Early in 2023, Frost took two votes in support of Israel — in April, reaffirming $38 billion in U.S. aid to Israel over a decade through 2028, and in July, on a resolution stating that Israel is not an apartheid state. In the wake of Hamas’ Oct. 7 attack on Israel and Israel’s onslaught on Gaza, he was one of just 17 members to sign onto a cease-fire resolution in October, but later that week was among a small handful of those signatories who voted yes on a separate resolution also reaffirming U.S. support for Israel.

“Congressman Frost is wholly focused on navigating this difficult and sensitive issue by listening to his community and ensuring that every vote he takes is reflective of his diverse constituency,” Frost’s office wrote in an emailed statement to NOTUS.

That push and pull continues. In November, he voted against a resolution condemning support for Hamas on college campuses, saying he was “worried that this would open the door for Republicans to infringe on the free speech of students and young people,” but later said he wished he’d voted differently in response to backlash including from University of Central Florida’s Hillel chapter.
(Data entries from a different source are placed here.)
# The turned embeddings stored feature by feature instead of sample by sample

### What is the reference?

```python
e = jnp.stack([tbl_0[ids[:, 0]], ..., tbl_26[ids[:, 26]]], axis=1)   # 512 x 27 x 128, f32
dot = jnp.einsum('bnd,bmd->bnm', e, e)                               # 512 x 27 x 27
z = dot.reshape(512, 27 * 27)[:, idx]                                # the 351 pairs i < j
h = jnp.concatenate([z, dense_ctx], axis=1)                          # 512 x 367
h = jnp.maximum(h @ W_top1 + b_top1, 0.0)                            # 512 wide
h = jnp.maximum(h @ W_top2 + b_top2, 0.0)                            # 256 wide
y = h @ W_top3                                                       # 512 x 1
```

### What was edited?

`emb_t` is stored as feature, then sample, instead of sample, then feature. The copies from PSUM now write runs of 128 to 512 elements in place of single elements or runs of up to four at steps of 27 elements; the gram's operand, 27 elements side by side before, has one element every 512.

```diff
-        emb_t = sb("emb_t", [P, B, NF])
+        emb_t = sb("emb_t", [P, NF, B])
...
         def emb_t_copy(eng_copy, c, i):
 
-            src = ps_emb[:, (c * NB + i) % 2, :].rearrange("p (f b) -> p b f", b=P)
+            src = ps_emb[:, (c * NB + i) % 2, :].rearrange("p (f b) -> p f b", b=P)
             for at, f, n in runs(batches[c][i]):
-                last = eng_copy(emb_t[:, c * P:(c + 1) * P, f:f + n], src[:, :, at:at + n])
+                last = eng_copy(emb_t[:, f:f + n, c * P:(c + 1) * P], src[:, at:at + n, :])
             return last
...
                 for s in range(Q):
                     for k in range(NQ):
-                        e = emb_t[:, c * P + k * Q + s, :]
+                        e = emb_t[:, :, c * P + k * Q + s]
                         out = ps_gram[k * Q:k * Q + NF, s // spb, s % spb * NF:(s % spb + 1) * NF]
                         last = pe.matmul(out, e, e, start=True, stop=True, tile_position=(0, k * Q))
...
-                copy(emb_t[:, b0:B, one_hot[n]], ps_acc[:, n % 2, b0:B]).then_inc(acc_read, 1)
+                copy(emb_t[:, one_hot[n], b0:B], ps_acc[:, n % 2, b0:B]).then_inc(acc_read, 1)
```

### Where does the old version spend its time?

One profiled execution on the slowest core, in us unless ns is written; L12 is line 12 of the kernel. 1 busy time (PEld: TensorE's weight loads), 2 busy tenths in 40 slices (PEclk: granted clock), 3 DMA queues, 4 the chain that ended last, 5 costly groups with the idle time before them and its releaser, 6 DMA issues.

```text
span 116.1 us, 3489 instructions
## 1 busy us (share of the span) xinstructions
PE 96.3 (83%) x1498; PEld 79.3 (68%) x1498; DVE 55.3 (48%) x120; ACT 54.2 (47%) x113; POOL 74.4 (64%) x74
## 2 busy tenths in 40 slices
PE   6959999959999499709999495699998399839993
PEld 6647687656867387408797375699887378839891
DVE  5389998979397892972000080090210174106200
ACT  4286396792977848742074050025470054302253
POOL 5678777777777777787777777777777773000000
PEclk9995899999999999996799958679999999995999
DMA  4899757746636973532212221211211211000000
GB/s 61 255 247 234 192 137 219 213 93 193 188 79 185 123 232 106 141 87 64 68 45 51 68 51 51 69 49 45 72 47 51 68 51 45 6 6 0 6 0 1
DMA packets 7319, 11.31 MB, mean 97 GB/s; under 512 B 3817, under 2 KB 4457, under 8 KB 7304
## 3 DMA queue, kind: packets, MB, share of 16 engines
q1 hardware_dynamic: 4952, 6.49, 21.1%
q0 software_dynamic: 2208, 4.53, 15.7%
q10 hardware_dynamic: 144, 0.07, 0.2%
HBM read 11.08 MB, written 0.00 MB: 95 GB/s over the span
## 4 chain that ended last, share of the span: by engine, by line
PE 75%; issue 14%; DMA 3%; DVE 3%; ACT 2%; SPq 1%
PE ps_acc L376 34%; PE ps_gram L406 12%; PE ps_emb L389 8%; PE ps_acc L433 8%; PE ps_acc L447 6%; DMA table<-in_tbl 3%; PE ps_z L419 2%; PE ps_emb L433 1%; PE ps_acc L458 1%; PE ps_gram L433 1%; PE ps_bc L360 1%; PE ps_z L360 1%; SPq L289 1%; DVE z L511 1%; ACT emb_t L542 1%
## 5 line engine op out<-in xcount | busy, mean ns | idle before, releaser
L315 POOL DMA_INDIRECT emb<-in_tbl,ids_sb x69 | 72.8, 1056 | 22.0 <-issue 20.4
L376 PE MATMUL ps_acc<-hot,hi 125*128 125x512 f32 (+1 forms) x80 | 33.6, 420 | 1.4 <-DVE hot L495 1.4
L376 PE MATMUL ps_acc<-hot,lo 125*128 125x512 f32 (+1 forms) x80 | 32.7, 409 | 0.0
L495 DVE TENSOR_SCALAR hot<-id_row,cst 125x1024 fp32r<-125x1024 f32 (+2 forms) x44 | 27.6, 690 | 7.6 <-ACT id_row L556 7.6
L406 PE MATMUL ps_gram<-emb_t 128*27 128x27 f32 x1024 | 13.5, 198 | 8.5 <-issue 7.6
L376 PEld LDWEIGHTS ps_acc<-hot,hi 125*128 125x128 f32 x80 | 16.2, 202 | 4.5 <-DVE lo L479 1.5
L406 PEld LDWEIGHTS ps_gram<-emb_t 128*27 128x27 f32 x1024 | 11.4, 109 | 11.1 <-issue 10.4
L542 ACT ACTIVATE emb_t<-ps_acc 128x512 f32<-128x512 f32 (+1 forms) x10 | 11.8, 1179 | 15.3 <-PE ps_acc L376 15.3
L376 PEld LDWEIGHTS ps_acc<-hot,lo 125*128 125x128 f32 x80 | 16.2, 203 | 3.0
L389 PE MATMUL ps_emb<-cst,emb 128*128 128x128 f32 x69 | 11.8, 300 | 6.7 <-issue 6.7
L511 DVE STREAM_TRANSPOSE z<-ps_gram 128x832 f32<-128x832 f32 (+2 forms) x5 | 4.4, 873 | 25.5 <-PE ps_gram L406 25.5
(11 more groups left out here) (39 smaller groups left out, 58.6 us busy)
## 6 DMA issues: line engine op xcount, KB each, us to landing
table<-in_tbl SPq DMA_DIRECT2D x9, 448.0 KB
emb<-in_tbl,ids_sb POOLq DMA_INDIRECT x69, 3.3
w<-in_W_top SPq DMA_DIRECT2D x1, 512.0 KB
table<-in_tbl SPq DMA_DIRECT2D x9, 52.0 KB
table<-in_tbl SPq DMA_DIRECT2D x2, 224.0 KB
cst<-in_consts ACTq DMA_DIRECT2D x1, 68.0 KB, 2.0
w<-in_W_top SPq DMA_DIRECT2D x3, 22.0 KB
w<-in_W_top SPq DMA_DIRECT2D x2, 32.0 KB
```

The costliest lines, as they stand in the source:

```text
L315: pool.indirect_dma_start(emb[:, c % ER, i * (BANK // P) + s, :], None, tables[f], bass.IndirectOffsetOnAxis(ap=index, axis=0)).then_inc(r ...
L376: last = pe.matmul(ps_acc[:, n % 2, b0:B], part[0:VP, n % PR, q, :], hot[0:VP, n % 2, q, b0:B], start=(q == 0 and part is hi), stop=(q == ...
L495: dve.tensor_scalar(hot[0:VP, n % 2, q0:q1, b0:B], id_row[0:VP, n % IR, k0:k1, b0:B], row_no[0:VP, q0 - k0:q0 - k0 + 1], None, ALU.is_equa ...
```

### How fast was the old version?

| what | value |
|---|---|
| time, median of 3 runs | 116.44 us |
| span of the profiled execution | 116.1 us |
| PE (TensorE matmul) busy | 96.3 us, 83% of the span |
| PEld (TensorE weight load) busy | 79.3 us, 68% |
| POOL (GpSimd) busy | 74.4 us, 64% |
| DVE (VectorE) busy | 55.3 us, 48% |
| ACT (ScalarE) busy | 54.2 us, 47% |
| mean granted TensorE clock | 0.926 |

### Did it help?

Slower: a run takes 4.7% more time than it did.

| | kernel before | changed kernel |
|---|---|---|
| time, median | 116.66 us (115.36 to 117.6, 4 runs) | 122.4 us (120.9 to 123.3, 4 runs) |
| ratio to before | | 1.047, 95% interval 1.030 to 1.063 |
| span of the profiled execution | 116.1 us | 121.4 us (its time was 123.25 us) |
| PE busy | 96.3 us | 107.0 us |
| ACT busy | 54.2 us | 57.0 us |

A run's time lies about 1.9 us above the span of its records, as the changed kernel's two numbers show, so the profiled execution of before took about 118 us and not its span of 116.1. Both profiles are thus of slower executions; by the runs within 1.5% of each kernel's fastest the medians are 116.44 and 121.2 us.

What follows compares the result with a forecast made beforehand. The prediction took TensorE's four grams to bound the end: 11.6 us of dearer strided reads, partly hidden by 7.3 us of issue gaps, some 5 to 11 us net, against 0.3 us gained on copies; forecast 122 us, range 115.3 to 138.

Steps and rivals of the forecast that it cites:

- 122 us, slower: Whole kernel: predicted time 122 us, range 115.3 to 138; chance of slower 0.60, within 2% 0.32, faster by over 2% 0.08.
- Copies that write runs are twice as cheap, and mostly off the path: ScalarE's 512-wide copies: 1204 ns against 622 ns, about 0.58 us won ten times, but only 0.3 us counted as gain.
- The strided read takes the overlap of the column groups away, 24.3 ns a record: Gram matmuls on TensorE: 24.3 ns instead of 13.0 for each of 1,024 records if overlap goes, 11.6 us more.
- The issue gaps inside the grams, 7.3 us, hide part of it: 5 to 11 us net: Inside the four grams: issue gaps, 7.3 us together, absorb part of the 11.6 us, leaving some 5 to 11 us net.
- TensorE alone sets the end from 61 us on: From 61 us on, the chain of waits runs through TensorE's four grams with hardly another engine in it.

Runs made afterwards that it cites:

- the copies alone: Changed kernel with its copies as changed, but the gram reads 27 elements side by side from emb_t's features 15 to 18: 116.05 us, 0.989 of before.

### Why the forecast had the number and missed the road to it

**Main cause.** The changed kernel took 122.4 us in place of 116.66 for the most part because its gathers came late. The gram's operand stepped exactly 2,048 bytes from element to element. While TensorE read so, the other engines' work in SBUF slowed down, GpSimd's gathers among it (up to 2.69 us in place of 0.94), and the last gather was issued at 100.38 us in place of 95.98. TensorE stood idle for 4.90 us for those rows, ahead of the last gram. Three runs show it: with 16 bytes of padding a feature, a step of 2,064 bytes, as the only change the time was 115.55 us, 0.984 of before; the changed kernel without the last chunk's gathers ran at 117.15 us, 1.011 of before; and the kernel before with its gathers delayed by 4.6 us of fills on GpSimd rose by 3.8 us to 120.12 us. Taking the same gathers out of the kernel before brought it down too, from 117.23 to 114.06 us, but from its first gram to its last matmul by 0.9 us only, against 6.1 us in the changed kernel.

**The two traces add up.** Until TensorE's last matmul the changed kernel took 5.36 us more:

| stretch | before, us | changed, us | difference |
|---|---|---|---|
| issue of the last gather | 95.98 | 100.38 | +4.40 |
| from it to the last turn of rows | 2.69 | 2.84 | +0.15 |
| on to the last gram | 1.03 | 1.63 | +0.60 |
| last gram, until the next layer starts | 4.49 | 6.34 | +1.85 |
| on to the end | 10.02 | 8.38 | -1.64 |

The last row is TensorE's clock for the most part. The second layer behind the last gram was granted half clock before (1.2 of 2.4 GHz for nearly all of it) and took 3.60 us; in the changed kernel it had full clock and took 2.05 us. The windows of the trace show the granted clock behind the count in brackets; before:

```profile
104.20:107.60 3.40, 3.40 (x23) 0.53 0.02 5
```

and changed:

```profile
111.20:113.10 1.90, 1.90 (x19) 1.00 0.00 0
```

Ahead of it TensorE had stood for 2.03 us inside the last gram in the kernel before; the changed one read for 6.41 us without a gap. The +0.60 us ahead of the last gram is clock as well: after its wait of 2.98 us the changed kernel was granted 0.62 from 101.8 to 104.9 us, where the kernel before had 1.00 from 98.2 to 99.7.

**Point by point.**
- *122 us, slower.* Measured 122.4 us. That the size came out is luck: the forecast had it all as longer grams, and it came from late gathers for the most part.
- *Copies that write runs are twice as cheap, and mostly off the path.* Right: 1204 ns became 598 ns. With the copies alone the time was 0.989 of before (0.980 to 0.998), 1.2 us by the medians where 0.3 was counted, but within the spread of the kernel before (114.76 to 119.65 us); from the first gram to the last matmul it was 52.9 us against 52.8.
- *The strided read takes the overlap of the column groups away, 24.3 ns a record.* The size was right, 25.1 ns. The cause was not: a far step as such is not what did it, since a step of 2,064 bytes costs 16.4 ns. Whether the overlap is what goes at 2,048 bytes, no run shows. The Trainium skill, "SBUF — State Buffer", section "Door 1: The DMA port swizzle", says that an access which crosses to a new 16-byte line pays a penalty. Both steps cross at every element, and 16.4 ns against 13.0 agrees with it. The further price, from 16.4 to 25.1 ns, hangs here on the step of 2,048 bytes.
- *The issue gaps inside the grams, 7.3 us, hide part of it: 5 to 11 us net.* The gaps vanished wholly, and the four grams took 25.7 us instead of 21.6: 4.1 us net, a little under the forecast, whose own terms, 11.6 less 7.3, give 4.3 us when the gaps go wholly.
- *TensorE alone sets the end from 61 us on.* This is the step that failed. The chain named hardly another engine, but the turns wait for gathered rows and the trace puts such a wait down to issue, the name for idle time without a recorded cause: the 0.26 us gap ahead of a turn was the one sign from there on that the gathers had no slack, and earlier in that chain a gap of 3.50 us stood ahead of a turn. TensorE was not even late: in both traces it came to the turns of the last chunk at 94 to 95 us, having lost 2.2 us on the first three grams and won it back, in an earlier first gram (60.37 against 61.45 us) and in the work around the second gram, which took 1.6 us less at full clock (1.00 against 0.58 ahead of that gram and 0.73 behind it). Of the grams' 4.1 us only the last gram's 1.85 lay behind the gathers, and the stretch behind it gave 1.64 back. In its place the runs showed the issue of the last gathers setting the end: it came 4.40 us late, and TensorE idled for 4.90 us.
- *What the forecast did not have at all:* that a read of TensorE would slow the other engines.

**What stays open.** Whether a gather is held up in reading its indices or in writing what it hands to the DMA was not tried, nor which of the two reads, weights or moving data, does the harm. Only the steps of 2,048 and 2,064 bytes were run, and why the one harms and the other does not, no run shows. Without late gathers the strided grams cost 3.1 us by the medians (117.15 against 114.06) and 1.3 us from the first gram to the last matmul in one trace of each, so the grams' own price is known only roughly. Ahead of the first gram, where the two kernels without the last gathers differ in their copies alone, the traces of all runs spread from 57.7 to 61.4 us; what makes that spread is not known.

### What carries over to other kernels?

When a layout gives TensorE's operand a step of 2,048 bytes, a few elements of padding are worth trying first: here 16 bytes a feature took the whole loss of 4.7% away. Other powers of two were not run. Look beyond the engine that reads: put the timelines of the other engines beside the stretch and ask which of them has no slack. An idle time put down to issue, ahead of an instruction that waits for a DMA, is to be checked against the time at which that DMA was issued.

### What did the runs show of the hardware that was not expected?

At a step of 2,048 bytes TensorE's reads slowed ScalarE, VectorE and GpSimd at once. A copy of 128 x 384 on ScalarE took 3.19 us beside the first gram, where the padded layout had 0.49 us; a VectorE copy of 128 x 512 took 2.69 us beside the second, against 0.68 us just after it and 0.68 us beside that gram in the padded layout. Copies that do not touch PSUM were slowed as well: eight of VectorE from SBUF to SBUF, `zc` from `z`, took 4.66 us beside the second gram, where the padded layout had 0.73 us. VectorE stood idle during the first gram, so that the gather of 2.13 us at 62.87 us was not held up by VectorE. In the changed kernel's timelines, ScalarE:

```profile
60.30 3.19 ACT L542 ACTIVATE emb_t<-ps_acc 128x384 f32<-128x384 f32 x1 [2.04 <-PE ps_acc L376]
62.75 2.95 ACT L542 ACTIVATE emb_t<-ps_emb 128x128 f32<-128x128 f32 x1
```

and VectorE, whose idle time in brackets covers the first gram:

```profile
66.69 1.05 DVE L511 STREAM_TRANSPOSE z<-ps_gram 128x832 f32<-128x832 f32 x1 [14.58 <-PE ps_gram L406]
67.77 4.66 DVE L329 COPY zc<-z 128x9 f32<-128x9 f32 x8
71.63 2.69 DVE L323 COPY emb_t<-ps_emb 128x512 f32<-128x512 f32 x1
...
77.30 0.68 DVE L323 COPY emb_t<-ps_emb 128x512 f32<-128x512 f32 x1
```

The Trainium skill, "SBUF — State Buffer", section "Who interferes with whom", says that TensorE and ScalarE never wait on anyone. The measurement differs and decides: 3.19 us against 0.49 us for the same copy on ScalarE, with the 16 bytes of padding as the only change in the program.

One month later, he voted yes on a resolution that equated anti-Zionism to antisemitism and then issued a statement disagreeing with that part of it. “Unfortunately a lot of these resolutions are such gotcha resolutions and BS that no matter what you do, there’s some sort of criticism coming your way,” Frost told NOTUS in December. Criticism did come his way for that vote.

When Moukaddam asked Frost directly about Gaza at the town hall in January, Frost responded abstractly at first, “The cries of all children, no matter who they are, Israeli, Palestinian, Parkland, Pulse, everybody sound the same.” The activists in the room weren’t having it.

As the back-and-forth continued, he spoke at length about his belief in a two-state solution, and called for “ending the occupation” — though the exchange was interrupted a few times by staff urging the congressman to move to another topic. Moukaddam later told NOTUS that Frost approached them both after the town hall to explain his positions further and again in the parking lot. NOTUS witnessed one of these private conversations. In private he was more personal, Moukaddam said, but the interaction was cut short.

“His team coming at me as though I approached him, or like I was being the aggressor toward him when it was a conversation with somebody that I know,” Moukaddam recounted. Frost was no longer a peer among activists — he was the staffed-up politician.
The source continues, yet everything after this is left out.